GOP presidential hopeful Rick Perry is not shy about using strong words. At a campaign event in Iowa, Perry said if Federal Reserve Chairman Ben Bernanke prints more money, it would be “almost treasonous.”
He also said “we would treat him pretty ugly down in Texas.” Treason, meanwhile, carries the ugly sentence of execution under U.S. law.
Perry isn’t likely calling for an execution of Bernanke. However, what he and other conservatives are alleging is that Bernanke’s money printing is a betrayal of the U.S. middle class.
Their main argument is that loose monetary policy, especially the money-printing program of quantitative easing, is an invisible tax on U.S. workers.
Loose monetary policy stokes inflation. Over the last few decades, monetary policy has been loose under Bernanke and Alan Greenspan before him. Inflation, predictably, was high.
Because of the high inflation, $100 in 1960 is worth only $13.11 in 2011, according to the U.S. government’s CPI calculations. Critics, moreover, argue that the CPI inadequately captures the inflation in health care and education, which means the 1960 $100 is probably worth less than $13.11.
The devaluation of U.S. middle class purchasing power, without a comparable increase in wages, represents what the conservatives call the invisible inflation tax.

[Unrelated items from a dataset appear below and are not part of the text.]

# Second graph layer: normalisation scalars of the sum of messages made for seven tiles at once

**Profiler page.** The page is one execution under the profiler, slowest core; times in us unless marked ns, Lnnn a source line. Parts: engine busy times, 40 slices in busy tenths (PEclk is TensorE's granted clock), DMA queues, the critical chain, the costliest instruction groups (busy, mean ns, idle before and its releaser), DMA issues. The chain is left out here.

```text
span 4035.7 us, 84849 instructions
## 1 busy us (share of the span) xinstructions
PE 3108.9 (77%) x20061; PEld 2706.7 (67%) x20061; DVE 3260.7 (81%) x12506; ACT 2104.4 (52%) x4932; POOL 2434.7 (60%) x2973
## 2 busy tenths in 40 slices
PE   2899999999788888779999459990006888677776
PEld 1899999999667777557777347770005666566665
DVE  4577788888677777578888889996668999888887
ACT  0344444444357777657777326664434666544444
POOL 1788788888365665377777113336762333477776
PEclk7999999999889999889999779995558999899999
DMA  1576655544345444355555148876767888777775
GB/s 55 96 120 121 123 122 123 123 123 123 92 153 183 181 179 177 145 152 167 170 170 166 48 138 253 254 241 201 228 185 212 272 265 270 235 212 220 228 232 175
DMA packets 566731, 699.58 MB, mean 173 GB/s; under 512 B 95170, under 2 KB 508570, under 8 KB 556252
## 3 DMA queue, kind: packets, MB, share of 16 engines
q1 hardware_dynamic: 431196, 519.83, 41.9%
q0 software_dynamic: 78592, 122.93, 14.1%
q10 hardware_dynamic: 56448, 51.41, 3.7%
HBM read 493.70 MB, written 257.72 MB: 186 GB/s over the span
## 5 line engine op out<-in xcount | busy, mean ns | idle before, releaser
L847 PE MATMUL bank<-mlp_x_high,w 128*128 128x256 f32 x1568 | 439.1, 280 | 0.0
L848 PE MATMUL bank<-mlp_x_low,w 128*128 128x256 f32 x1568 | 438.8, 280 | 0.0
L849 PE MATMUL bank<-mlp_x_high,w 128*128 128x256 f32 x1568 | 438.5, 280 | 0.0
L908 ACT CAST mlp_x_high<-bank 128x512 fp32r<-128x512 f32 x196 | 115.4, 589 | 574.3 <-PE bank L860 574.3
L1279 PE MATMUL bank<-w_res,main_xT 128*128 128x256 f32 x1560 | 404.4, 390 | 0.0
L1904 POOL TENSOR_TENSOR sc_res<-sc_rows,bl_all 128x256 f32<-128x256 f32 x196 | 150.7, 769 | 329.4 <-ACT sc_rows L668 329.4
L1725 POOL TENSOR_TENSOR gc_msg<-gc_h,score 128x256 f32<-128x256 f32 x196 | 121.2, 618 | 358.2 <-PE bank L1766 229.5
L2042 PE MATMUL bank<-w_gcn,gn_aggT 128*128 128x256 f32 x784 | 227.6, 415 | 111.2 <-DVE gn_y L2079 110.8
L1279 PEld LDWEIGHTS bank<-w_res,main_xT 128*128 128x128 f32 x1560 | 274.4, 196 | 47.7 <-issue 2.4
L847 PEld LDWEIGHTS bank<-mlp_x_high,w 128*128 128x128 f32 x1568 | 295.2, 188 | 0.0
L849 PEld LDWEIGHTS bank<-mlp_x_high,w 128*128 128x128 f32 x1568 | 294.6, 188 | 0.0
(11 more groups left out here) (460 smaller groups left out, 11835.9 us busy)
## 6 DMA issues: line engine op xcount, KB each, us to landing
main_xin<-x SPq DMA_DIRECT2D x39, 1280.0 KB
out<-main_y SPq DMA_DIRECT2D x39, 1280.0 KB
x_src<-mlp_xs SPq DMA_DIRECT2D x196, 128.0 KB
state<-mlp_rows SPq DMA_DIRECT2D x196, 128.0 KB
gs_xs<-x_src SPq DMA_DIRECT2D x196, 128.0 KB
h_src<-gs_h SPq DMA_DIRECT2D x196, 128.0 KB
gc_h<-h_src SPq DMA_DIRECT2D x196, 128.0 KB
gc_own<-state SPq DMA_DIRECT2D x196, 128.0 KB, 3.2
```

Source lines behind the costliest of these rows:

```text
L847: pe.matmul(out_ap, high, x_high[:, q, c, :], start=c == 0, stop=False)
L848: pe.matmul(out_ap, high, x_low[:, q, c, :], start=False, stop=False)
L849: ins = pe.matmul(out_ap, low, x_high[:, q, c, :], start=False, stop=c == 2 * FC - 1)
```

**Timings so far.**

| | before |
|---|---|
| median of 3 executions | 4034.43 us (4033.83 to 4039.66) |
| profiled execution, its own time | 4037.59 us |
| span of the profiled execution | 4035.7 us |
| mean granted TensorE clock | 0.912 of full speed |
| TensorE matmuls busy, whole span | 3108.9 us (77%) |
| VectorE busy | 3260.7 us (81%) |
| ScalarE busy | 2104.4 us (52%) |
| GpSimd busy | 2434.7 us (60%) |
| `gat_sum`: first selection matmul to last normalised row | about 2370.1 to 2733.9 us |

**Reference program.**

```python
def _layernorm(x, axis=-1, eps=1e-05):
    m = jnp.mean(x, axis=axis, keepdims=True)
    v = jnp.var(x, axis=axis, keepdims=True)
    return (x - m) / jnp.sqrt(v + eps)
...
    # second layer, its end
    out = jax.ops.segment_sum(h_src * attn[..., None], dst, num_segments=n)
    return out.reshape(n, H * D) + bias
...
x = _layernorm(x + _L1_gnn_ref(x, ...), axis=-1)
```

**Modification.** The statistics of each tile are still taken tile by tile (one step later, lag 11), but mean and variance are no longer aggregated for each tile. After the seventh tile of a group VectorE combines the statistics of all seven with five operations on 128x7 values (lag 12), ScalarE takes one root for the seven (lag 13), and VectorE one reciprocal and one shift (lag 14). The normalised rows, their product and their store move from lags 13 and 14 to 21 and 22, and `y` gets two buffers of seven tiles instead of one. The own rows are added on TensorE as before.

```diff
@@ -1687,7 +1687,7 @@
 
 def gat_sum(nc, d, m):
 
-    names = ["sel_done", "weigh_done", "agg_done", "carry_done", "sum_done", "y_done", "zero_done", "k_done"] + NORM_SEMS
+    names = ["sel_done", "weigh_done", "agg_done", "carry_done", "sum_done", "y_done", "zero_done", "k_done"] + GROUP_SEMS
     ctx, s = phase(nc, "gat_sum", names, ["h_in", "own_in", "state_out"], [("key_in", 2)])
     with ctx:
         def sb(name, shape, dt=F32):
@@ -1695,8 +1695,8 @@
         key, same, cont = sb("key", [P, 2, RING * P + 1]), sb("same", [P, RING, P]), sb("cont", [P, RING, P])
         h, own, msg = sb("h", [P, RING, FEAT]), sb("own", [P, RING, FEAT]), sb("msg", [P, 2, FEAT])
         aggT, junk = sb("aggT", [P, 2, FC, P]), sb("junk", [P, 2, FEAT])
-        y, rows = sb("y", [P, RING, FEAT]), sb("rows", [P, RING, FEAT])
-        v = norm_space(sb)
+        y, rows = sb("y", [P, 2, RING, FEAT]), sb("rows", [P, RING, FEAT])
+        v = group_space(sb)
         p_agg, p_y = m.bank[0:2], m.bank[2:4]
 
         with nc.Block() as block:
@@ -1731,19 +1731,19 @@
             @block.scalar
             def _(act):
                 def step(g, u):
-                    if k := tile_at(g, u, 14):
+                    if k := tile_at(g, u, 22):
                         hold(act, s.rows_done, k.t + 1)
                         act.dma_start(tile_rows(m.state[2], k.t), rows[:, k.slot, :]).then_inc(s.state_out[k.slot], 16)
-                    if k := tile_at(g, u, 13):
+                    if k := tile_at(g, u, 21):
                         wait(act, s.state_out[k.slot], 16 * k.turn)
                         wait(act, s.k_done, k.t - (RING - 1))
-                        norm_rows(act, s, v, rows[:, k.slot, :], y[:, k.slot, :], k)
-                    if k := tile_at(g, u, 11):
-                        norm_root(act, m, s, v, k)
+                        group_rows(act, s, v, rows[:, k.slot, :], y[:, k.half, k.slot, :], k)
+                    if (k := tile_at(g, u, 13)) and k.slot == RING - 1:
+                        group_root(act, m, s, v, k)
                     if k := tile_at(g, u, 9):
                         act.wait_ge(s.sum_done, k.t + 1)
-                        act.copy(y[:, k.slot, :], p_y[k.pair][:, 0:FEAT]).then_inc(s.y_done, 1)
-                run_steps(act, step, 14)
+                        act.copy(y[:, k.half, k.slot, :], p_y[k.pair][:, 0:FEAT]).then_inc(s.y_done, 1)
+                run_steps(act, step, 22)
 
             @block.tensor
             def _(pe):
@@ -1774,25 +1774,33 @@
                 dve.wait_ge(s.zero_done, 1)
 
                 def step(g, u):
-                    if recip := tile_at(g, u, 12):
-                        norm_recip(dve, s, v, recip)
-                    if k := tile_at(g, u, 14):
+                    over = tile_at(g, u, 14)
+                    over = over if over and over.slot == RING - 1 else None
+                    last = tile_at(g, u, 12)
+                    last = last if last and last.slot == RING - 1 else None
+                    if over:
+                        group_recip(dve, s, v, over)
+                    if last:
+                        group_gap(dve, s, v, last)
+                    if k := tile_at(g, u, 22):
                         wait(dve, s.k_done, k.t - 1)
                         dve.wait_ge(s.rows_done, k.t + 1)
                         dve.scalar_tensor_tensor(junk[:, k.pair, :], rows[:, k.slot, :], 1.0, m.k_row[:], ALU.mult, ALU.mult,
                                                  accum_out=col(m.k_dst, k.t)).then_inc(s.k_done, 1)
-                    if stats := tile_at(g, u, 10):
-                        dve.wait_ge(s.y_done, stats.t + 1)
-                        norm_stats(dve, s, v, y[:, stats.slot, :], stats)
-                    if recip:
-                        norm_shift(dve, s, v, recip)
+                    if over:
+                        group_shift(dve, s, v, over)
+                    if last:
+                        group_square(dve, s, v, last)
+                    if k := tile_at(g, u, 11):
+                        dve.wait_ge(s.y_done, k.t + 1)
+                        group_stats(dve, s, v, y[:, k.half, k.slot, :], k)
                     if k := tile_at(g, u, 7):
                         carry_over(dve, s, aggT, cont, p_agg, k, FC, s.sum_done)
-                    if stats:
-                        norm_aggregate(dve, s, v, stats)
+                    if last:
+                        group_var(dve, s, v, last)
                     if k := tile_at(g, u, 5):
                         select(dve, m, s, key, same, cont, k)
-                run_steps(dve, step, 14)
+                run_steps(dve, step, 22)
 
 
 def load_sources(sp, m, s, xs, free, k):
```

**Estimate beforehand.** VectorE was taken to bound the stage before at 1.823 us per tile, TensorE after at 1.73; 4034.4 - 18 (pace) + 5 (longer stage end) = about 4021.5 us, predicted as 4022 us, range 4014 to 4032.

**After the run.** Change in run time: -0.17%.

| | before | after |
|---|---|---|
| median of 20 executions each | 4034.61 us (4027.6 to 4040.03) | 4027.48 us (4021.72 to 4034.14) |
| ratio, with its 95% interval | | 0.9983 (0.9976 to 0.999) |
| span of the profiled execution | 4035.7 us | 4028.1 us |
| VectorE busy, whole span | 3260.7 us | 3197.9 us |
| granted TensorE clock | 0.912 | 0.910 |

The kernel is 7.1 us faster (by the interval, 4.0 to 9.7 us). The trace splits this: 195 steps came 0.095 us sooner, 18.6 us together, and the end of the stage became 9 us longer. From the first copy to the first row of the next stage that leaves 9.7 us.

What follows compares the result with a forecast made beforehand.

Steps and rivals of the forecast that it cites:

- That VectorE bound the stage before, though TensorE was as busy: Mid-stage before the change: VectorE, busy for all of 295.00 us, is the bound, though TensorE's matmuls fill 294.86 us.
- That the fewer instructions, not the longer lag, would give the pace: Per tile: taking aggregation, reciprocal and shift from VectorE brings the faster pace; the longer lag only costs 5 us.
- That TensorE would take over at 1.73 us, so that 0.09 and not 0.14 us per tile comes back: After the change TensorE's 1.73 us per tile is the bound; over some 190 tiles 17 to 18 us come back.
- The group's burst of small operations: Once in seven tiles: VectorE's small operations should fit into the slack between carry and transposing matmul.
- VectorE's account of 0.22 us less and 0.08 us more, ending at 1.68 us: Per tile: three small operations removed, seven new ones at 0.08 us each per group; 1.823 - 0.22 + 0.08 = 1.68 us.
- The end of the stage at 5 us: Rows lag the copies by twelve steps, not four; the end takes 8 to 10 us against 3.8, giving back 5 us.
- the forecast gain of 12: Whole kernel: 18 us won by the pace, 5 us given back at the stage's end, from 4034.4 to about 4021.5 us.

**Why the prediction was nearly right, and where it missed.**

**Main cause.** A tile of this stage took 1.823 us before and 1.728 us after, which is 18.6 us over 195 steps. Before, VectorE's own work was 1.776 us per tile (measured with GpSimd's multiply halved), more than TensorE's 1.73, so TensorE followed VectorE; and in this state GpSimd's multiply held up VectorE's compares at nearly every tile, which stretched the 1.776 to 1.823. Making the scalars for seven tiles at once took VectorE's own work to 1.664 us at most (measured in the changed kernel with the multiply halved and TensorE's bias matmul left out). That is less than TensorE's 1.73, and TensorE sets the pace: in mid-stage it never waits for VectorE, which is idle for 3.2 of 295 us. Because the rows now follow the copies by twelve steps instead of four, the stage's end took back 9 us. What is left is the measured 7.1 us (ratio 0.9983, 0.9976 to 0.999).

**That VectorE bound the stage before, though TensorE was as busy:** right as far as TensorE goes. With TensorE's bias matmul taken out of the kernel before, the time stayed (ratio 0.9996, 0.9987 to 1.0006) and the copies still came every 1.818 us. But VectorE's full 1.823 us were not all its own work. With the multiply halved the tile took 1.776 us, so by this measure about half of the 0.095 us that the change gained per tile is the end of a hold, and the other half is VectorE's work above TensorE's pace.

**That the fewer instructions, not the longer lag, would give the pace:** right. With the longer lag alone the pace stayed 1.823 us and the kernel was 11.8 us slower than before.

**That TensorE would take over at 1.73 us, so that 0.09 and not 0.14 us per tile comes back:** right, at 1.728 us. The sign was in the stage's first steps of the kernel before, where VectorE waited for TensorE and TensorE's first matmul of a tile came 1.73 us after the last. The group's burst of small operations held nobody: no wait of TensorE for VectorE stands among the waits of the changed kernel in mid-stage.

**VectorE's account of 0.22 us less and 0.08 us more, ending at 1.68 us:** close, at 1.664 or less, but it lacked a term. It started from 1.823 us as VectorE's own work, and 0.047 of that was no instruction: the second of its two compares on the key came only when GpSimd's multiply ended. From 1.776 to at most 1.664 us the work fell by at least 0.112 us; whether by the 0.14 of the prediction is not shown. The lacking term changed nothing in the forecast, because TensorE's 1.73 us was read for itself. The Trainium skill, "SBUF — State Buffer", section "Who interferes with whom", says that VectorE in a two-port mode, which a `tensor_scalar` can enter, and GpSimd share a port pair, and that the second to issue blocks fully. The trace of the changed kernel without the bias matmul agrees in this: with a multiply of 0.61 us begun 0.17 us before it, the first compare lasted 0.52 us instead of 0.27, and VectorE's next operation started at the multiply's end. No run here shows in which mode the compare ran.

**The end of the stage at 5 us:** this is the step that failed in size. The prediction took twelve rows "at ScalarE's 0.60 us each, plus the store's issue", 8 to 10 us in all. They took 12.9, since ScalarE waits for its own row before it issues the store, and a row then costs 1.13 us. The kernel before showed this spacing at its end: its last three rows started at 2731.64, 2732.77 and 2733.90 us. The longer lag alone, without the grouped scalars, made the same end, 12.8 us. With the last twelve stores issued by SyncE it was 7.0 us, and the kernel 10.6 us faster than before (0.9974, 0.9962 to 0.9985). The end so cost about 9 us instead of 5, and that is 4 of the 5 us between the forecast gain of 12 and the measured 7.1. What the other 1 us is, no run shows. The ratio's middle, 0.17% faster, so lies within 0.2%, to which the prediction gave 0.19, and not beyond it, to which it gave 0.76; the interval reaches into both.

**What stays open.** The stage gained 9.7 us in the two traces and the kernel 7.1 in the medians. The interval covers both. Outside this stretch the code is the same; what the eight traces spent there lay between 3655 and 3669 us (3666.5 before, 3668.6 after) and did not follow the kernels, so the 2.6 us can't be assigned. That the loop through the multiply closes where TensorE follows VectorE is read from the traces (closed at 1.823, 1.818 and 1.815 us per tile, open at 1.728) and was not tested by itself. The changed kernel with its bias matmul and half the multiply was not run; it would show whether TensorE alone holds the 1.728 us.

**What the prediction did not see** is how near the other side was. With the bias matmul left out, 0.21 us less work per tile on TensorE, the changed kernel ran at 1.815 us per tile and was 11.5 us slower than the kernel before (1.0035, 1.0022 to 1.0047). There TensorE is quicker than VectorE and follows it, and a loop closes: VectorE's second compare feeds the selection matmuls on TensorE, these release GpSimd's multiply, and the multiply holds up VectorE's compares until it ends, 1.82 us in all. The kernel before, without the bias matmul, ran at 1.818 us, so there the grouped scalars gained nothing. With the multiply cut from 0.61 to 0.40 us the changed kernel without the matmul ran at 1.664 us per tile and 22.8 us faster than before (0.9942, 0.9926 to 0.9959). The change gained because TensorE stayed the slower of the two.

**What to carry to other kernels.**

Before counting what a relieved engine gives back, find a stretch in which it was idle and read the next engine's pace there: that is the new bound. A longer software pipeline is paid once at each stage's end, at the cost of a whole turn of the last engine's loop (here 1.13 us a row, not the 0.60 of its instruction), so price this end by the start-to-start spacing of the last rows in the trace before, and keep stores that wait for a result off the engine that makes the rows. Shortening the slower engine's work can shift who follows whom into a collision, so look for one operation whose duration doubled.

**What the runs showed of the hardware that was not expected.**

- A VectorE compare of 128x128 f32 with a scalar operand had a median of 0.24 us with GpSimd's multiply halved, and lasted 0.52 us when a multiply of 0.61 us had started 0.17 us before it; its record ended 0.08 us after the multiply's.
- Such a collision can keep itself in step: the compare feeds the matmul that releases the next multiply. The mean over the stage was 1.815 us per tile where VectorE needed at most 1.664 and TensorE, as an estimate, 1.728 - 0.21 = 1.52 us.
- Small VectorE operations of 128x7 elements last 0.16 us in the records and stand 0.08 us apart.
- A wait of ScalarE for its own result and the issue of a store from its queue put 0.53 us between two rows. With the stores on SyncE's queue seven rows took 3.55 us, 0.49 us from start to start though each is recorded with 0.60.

The inflation tax is less pronounced in the ultra-rich because their assets and income are tied to capital and investments, which keep pace with inflation.
In fact, loose monetary conditions arguably redistribute wealth from middle-class taxpayers to the ultra-rich because of government bailouts, which is the second major complaint of conservatives against the Federal Reserve.
During times of loose money, the economy booms. However, it mostly benefits top executives, owners of assets, and owners of capital. The working class, meanwhile, sees only modest increase in wages.
When the loose money bubble pops, like it did in 2008, the government is forced to step in with taxpayer money pooled from the entire U.S. population, including the middle class, which didn’t benefit that much from the boom. The Federal Reserve, meanwhile, is forced to loosen monetary policy (which later stokes inflation).
So who is the beneficiary of the invisible inflation tax?
The U.S. government, the biggest debtor in the world, is the biggest beneficiary because inflation lessens their debt burden that is fixed in nominal terms.
It is using its safe-haven and reserve currency status to take advantage of savers and lenders around the world. (The other victim of the U.S. inflation process, as stated above, is the U.S. middle class who do not own capital and assets and whose wages do not keep up with inflation).
So while it’s hard to accuse the Fed chairman of actual treason, Perry can certainly make the case that his money printing policies are betraying the U.S. middle class.
Bernanke, of course, claims he is merely fulfilling his dual mandate of maintaining price stability (against deflation) and full employment by printing money.